Roberto Rossi edited this page Dec 30, 2016 · 48 revisions

We provide an example-driven short introduction to Stochastic Dynamic Programming in Java.

Key Java 8 features: lambda calculus, streams, and MapReduce

A tutorial on Java lambda calculus can be accessed here.

Tutorials on Java collections, streams, and MapReduce operations can be accessed here.

(work in progress...)

Applications

We discuss two examples of how Stochastic Dynamic Programming can be implemented in Java, the relevant code can be found in package jsdp.app.standalone; please note that these examples do not rely on the jsdp library.

Inventory control

Consider a 3-period inventory control problem. At the beginning of each period the firm should decide how many units of a product should be produced. If production takes place for x units, where x > 0, we incur a production cost c(x). This cost comprises both a fix and a variable component: c(x) = 0, if x = 0; c(x) = 3+2x, otherwise.

Production in each period cannot exceed 4 units. Demand in each period takes two possible values: 1 or 2 units with equal probability (0.5). Demand is observed in each period only after production has occurred. After meeting current period's demand holding cost of $1 per unit is incurred for any item that is carried over from one period to the next.

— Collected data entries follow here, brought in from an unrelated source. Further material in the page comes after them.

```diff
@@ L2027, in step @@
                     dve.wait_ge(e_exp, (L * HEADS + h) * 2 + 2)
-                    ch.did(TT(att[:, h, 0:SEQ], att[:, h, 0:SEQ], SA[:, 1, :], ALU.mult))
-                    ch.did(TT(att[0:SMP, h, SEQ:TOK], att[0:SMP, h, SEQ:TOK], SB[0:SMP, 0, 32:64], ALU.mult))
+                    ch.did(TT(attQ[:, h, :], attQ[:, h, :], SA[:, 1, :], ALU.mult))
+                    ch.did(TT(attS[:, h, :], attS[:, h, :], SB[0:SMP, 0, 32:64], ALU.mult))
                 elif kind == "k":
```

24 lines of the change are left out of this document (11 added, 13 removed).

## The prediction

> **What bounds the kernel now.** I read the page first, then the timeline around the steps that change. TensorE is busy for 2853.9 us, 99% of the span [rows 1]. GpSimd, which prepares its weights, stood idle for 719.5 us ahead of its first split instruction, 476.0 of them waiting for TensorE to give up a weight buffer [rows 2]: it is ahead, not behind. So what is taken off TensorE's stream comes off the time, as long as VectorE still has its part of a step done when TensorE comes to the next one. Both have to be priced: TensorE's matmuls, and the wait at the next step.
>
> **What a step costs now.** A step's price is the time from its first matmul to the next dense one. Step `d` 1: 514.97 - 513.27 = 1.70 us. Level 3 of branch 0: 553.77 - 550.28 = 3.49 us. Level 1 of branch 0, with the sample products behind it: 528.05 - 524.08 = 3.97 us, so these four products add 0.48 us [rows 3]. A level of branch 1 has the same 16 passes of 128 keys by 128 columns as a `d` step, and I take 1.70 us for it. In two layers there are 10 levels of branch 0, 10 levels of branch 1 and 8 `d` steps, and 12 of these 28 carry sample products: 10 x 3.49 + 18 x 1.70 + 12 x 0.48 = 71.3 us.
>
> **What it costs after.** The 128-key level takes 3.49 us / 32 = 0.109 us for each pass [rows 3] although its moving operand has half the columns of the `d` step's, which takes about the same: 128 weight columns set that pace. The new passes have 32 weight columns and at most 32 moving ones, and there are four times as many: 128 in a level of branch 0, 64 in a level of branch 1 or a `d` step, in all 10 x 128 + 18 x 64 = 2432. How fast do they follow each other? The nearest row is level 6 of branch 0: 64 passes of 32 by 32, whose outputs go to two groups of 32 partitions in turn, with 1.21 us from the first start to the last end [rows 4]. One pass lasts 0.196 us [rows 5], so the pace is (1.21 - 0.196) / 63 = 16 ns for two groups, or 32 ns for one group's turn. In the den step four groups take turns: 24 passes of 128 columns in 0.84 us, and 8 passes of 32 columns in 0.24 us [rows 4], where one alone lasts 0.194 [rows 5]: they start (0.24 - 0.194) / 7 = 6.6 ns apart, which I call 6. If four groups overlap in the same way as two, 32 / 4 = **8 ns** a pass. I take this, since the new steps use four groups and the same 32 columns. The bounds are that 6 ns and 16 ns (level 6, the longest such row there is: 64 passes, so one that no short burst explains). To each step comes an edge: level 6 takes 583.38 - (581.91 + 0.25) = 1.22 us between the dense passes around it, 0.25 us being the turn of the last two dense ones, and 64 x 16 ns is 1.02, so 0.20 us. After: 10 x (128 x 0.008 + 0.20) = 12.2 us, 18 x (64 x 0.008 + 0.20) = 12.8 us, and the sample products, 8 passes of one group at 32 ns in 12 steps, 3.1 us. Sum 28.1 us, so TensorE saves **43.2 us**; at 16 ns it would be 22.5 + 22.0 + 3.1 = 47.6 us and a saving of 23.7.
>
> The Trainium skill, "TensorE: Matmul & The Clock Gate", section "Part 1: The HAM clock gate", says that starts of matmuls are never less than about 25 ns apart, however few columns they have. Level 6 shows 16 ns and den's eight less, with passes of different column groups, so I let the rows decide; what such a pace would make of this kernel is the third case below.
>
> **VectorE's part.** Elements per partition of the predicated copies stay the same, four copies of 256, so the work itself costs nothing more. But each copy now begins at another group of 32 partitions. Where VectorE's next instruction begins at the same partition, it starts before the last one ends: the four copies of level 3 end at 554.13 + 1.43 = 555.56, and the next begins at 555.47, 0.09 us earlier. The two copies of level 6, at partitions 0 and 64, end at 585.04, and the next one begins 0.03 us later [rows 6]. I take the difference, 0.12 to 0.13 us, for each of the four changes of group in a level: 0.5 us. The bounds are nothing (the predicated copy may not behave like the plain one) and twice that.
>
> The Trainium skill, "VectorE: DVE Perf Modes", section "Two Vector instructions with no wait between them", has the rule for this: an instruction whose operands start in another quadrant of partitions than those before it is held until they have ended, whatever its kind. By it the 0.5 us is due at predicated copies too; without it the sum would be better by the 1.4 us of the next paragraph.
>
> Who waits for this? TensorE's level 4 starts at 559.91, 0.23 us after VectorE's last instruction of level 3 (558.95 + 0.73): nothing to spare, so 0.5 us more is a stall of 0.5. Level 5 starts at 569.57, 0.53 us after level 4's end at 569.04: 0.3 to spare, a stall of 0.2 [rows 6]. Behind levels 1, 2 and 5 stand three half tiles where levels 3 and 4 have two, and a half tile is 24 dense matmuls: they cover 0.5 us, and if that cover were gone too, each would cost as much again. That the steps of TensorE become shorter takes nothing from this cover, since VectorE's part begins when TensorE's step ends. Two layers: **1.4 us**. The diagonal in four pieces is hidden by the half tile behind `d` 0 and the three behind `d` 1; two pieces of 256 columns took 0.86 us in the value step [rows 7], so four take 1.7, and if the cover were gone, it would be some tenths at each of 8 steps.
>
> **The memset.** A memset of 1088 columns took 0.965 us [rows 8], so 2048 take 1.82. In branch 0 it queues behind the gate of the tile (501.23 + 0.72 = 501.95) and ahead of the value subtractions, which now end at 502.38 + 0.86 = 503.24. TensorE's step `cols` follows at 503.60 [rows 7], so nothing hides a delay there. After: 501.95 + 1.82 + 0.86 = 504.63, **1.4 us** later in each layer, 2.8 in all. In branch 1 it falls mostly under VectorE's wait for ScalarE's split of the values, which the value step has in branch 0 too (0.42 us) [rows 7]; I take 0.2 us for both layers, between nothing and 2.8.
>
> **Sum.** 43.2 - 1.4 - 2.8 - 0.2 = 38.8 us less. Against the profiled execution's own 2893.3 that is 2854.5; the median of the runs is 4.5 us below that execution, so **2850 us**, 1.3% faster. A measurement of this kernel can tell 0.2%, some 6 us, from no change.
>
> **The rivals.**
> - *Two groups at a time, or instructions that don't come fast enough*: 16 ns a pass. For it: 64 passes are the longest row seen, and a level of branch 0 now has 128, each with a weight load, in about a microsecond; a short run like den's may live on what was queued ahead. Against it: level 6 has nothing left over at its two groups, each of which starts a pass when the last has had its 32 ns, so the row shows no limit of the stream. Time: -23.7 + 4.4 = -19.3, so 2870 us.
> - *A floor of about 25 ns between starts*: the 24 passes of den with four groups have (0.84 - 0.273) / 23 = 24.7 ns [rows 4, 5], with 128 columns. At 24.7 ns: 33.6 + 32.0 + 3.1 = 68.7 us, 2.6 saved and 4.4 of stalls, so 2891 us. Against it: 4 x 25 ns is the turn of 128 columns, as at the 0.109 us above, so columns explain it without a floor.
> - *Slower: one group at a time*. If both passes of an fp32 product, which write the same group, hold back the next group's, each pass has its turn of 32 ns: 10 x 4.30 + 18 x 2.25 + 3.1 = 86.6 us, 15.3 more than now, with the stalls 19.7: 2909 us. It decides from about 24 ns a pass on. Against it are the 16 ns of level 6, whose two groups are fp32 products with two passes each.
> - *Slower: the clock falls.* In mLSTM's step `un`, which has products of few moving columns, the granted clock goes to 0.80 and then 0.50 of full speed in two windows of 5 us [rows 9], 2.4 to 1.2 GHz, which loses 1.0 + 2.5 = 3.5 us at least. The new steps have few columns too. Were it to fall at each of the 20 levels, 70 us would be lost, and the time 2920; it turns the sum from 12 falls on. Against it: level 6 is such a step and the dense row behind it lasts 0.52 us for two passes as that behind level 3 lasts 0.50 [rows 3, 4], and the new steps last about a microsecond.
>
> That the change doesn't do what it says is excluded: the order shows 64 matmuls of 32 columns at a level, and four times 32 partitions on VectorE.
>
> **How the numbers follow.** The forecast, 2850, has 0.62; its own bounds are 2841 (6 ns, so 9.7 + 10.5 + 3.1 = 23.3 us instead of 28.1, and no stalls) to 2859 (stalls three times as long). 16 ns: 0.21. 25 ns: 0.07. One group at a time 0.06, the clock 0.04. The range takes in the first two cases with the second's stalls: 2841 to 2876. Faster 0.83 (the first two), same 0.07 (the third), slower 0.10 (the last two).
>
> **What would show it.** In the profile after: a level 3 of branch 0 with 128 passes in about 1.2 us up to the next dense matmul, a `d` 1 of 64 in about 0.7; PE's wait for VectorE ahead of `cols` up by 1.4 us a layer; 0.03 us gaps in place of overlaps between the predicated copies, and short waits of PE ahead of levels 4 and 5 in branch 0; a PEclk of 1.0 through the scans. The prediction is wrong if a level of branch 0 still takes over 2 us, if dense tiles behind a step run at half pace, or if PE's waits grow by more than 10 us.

Because of limited capacity the inventory at the end of each period cannot exceed 3 units. All demand should be met on time (no backorders). If at the end of the planning horizon (i.e. period 3) the firm still has units in stock, these can be salvaged at $2 per unit. The initial inventory is 1 unit.

(work in progress...)

Gambler's ruin

This problem is taken from W. L. Winston, Operations Research: Applications and Algorithms (7th Edition), Duxbury Press, 2003, chap. 19, example 3.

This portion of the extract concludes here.